Aaron Lamb - Strength and Conditioning Coach
Aaron Lamb - Strength and Conditioning Coach

Fitness has always been part of who I am.


Long before I became a coach, long before LAMBS Fitness existed, training was the thing I leaned on to make sense of life. But the philosophy I coach by today wasn’t built overnight — it was shaped through years of setbacks, resilience, and learning the hard way what happens when you try to do everything alone.


The Journey That Shaped Me

My story really begins at 14 years old, when I decided I wanted to join the Royal Marines.

That decision set me on an eight-year journey — eight years of training, preparation, and commitment just to get through the door. To put that into perspective, eight years is two Olympic cycles. It’s a long time to chase a goal, and I poured everything I had into it.

Eventually, I made it into basic training. And then things went wrong.

Due to medical reasons, I was discharged. Just like that, the dream job I’d worked towards for most of my life was over. When I came home, I wasn’t in a good place mentally. I was struggling to process how something I wanted so badly could end without the outcome I’d imagined.


That moment could have been the end — but instead, it became the turning point.


Fitness as My Anchor

When everything else felt unstable, fitness was the one constant I could rely on.

I didn’t have gym equipment. I didn’t have a structured programme. All I had was the ability to run — so that’s what I did. Running became my outlet, my release, and my way of steadying my mind.


Looking back now, I know that without fitness, my mental health would have deteriorated rapidly. Training wasn’t about performance or aesthetics — it was about survival, clarity, and rebuilding myself one step at a time.


That experience taught me something fundamental: movement isn’t just physical — it’s deeply mental.


Turning Setbacks Into Purpose

Even before the Royal Marines, I’d always gravitated toward helping others. I’d coached friends and family informally for years, and before starting basic training, I’d already invested in my PT qualifications.


So when my time in the Marines ended, the most constructive thing I could do was move forward — not backwards.


I completed my Level 2 Gym Instructor qualification, followed by my Level 3 Personal Training certification. What began as a fallback option quickly became a calling.


I realised that my experiences — especially the mistakes, the lack of guidance, and the mental struggles — were exactly what allowed me to coach with empathy and purpose.

I wanted to give people the tools I never had.


What Resilience Really Means to Me

Resilience isn’t about being tough all the time.


For me, resilience is the ability to:

  • Reflect honestly on where you are

  • Accept setbacks without self-destruction

  • Adjust your approach

  • Move forward with a positive mindset


Early on, it could take me weeks to process a challenge. Now, years later, that reflection happens far quicker. That growth didn’t come from avoiding hardship — it came from working through it.


That’s what I aim to teach my clients.


My Coaching Philosophy

At the heart of my coaching philosophy is one simple belief:

We are here to build world-class human beings.


That means:

  • Strong bodies

  • Resilient minds

  • Positive mental attitudes

  • Sustainable habits that support real life


Training isn’t just about lifting heavier or running faster. It’s about improving your holistic health — mental, physical, and emotional — so you’re better equipped to handle whatever life throws at you.

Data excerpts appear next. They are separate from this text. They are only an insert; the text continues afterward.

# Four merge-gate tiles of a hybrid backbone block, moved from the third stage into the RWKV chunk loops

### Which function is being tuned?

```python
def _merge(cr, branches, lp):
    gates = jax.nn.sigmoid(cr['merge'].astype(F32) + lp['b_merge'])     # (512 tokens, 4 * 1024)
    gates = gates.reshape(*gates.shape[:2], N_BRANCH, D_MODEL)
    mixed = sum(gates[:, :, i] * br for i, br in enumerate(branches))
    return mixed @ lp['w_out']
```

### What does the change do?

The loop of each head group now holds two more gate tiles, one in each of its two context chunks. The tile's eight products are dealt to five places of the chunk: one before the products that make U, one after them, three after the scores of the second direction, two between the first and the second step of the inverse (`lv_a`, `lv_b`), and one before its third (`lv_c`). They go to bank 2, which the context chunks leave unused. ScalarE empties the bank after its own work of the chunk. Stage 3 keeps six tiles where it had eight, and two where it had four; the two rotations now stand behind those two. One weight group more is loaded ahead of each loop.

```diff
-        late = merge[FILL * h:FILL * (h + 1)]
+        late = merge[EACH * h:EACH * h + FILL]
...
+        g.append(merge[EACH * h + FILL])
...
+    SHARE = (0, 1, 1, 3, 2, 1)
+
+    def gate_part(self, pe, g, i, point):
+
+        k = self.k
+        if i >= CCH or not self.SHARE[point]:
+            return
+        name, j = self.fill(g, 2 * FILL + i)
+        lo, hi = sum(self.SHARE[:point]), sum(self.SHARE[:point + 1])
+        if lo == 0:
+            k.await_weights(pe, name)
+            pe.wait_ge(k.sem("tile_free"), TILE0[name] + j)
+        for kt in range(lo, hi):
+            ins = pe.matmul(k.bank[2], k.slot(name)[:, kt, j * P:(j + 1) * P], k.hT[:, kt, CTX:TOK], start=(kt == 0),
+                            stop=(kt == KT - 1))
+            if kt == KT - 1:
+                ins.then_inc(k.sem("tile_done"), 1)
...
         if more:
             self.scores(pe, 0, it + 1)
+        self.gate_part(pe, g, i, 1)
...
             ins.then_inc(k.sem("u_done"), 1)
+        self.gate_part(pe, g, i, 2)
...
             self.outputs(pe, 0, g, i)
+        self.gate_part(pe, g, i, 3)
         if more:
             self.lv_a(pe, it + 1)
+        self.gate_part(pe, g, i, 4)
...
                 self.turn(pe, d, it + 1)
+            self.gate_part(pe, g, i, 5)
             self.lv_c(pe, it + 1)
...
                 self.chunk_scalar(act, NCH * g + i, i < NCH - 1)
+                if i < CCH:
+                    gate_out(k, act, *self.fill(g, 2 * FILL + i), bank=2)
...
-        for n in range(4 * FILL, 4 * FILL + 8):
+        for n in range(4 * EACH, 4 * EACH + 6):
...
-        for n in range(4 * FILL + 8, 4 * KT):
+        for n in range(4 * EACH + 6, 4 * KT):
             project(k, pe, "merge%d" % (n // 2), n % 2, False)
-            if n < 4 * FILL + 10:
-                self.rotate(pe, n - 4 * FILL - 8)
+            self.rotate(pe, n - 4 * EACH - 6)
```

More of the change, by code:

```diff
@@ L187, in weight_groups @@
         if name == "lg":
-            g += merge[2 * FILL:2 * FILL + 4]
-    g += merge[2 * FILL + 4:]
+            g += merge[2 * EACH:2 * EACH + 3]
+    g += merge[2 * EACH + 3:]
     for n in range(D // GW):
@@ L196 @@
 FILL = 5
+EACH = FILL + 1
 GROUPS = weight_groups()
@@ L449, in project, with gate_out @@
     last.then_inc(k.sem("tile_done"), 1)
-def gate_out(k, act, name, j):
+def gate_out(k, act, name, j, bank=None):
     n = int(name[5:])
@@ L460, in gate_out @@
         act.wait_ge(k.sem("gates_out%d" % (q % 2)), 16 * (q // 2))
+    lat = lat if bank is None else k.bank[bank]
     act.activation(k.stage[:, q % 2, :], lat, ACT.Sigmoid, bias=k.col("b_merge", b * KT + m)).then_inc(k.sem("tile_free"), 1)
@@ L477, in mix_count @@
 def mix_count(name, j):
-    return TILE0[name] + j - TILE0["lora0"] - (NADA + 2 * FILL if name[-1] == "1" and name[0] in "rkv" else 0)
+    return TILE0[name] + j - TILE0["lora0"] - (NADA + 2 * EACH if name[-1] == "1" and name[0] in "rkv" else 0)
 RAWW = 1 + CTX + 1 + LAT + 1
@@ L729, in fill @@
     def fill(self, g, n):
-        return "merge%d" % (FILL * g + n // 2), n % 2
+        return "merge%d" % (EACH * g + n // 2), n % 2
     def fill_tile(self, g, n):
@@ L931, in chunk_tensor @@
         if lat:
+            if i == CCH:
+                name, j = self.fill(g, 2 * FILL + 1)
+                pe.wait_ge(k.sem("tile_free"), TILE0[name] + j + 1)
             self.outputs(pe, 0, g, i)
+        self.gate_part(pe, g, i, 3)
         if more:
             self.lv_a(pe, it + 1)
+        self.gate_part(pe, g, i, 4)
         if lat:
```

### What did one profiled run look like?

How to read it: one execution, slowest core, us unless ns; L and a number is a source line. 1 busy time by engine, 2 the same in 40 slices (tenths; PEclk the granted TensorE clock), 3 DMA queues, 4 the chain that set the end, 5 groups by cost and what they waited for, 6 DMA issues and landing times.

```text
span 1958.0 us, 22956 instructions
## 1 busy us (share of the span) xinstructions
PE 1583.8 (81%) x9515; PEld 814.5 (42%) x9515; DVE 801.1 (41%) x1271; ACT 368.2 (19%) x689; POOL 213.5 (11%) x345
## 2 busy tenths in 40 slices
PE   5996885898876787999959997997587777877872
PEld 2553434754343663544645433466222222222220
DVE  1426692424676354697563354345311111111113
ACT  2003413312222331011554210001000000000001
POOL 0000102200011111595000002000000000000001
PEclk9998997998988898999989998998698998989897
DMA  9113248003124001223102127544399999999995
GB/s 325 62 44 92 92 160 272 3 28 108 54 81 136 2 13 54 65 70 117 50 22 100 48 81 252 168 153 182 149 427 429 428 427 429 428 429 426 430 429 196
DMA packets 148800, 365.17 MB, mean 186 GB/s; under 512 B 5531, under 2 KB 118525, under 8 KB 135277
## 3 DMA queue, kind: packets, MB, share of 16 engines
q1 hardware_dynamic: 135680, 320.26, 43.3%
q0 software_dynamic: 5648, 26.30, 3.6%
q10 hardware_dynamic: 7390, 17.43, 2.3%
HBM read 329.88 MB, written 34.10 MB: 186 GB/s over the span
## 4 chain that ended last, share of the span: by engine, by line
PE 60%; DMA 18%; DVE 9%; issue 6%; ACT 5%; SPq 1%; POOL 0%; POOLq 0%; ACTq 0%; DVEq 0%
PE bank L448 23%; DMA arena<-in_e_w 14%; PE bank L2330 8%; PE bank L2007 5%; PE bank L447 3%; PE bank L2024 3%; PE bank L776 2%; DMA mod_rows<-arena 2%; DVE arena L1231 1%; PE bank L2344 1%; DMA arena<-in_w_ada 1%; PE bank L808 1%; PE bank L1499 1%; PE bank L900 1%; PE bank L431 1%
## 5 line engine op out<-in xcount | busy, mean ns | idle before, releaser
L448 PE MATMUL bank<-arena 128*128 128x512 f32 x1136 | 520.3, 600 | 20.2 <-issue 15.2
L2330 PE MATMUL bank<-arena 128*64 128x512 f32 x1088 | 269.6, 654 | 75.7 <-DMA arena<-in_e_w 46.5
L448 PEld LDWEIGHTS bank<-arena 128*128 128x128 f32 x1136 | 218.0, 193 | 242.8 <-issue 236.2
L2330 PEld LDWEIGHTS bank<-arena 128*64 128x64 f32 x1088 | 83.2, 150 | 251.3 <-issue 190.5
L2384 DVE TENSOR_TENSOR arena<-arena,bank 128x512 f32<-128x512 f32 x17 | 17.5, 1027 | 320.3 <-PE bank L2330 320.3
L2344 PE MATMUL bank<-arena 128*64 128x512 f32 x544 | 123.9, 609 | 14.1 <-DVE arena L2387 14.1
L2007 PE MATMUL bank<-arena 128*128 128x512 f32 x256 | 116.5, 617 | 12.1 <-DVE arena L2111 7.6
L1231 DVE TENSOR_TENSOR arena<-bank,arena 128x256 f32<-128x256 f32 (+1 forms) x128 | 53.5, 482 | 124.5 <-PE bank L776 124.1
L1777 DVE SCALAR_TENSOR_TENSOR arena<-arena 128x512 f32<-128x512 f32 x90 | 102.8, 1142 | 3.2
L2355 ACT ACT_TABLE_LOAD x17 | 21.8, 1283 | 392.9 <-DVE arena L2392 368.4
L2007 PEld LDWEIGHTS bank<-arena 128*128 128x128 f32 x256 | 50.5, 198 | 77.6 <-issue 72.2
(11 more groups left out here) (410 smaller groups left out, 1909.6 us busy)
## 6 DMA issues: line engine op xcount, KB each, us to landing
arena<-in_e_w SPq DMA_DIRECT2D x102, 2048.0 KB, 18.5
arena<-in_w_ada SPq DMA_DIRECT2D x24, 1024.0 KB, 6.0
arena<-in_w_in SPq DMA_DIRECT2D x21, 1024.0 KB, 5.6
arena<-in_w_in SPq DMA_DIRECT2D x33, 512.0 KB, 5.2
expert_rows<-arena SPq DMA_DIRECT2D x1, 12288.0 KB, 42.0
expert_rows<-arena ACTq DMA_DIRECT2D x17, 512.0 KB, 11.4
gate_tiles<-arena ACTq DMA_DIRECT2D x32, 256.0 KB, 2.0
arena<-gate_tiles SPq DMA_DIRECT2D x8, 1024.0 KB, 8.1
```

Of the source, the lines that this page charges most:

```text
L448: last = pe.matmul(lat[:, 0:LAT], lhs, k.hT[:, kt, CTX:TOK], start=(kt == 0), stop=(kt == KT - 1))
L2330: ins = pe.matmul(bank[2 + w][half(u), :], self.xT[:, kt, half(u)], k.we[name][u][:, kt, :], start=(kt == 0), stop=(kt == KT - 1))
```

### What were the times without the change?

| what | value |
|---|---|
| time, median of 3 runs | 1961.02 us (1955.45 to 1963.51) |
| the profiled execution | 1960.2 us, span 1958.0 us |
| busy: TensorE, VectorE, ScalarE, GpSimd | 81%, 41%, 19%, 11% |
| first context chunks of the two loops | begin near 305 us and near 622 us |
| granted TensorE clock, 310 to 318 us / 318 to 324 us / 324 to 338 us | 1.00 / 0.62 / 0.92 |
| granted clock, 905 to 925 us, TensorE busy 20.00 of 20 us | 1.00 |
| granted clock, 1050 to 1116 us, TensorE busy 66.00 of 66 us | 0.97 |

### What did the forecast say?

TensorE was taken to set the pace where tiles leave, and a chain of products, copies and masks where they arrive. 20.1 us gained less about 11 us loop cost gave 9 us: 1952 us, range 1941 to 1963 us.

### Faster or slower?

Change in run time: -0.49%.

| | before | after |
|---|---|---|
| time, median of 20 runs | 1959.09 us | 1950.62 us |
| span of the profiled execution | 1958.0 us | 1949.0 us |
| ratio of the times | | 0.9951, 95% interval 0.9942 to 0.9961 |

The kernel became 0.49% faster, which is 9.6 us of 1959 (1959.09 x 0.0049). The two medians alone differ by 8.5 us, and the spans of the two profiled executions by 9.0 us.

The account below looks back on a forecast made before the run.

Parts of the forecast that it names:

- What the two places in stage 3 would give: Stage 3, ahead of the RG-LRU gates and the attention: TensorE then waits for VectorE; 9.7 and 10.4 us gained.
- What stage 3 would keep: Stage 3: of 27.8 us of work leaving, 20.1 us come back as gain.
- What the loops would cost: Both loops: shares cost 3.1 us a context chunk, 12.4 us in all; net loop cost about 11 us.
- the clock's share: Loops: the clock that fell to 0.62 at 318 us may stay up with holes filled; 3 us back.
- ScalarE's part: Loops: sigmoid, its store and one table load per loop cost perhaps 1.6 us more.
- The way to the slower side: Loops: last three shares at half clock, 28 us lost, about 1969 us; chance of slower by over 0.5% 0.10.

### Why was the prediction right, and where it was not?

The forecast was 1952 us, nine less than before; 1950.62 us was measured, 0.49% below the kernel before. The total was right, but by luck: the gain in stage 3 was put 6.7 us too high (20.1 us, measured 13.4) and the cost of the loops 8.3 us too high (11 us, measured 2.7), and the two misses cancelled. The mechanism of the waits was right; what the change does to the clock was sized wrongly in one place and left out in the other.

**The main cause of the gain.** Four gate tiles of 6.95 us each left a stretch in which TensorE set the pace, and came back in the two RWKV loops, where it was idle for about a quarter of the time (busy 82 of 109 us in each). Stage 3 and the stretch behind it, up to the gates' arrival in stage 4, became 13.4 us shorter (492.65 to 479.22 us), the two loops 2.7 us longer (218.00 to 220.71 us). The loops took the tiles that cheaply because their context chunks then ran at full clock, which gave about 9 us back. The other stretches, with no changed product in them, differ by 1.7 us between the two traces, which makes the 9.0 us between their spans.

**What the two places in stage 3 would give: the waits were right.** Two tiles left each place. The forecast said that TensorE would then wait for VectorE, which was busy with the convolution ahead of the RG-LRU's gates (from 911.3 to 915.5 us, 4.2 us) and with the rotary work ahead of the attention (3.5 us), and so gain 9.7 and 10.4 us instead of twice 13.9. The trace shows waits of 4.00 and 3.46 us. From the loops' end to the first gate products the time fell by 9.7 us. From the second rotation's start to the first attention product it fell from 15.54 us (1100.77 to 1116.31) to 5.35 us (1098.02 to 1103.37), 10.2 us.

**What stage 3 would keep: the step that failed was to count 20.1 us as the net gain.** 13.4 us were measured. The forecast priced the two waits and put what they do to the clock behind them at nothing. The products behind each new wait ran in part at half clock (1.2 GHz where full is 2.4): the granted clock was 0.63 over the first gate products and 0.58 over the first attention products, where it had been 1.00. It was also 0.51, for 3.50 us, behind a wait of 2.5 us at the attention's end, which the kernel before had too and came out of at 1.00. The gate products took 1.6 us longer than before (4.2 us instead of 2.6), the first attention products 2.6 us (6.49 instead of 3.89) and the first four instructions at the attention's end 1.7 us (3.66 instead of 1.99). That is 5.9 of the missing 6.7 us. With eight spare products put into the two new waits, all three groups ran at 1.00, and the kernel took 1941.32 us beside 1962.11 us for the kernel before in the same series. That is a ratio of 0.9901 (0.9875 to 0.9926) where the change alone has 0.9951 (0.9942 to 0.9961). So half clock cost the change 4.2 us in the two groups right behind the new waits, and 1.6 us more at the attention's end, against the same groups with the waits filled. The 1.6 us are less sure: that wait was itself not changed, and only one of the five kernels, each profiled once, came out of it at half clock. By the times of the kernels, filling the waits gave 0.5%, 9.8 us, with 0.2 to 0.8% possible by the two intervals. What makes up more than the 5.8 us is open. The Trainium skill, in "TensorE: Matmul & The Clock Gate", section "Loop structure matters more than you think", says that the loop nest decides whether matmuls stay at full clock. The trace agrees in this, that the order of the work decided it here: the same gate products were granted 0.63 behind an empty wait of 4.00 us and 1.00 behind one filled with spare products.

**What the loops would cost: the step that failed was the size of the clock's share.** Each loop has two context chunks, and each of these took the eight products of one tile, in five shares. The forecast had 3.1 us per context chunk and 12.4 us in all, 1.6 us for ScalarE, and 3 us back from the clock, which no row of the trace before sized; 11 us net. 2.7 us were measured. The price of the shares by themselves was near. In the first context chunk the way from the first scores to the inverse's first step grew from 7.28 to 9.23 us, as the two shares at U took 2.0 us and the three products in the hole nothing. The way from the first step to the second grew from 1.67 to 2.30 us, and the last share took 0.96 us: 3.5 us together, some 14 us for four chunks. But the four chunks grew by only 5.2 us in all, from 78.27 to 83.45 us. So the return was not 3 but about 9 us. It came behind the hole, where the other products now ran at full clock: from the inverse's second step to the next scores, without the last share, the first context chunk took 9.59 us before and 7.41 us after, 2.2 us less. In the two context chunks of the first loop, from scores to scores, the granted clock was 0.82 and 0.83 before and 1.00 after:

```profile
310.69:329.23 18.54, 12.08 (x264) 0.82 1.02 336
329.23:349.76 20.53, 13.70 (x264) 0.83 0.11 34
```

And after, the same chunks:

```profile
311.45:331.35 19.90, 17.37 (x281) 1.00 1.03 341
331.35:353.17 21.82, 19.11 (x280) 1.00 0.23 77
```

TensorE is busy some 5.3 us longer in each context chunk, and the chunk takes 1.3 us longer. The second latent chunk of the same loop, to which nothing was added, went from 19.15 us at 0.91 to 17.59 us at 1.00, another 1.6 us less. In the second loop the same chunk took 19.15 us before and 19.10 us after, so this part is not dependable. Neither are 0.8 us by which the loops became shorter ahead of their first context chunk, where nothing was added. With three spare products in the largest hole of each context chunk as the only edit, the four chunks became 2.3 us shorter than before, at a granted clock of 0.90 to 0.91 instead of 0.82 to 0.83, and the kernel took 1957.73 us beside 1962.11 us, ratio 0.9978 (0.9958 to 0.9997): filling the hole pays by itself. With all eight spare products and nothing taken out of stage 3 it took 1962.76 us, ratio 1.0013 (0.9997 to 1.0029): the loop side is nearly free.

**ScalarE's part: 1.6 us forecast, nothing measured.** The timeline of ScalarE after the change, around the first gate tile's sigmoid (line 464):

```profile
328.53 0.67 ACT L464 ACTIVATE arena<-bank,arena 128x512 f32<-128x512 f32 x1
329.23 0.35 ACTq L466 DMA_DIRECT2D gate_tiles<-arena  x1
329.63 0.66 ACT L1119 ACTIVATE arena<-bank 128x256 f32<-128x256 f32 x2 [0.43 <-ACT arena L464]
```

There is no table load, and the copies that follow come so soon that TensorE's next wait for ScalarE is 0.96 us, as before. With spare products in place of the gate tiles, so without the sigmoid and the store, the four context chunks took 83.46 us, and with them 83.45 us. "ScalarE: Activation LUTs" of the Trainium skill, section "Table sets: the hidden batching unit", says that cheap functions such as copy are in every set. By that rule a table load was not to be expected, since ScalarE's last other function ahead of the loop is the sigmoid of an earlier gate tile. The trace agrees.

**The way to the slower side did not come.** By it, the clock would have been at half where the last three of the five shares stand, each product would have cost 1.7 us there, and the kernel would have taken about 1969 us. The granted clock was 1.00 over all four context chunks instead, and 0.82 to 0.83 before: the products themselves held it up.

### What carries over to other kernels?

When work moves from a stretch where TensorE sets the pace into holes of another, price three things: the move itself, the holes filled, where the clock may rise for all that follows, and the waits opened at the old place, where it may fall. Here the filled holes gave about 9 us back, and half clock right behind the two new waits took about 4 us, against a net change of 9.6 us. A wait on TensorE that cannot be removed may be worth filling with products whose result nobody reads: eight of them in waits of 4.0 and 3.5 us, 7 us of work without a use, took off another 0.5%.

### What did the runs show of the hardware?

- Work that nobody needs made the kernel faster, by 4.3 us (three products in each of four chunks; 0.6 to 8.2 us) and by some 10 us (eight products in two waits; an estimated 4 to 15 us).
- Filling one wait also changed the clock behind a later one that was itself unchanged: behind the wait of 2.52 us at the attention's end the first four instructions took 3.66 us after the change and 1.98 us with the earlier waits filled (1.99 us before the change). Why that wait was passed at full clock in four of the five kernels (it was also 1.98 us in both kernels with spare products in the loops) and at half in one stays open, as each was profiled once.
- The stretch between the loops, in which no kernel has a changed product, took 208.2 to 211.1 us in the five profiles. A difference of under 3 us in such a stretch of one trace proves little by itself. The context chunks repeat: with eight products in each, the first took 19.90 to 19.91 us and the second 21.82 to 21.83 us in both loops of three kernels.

I don’t coach people to be perfect. I coach people to be capable.


Why I Coach the Way I Do

Everything I do as a coach comes back to one goal: helping people believe they can overcome challenges.


Because I’ve lived the alternative. I’ve been the person without guidance. I’ve felt what failure can do when it’s not processed properly.


Now, my role is to support, educate, and empower — so no one feels like they’re navigating their journey alone.


Final Thoughts

My story isn’t about the Royal Marines. It’s about resilience. It’s about turning setbacks into purpose. And it’s about using fitness as a tool to build stronger, healthier, more confident people — inside and out.


That’s the foundation of my coaching. That’s the heart of LAMBS Fitness.


Stronger. Together.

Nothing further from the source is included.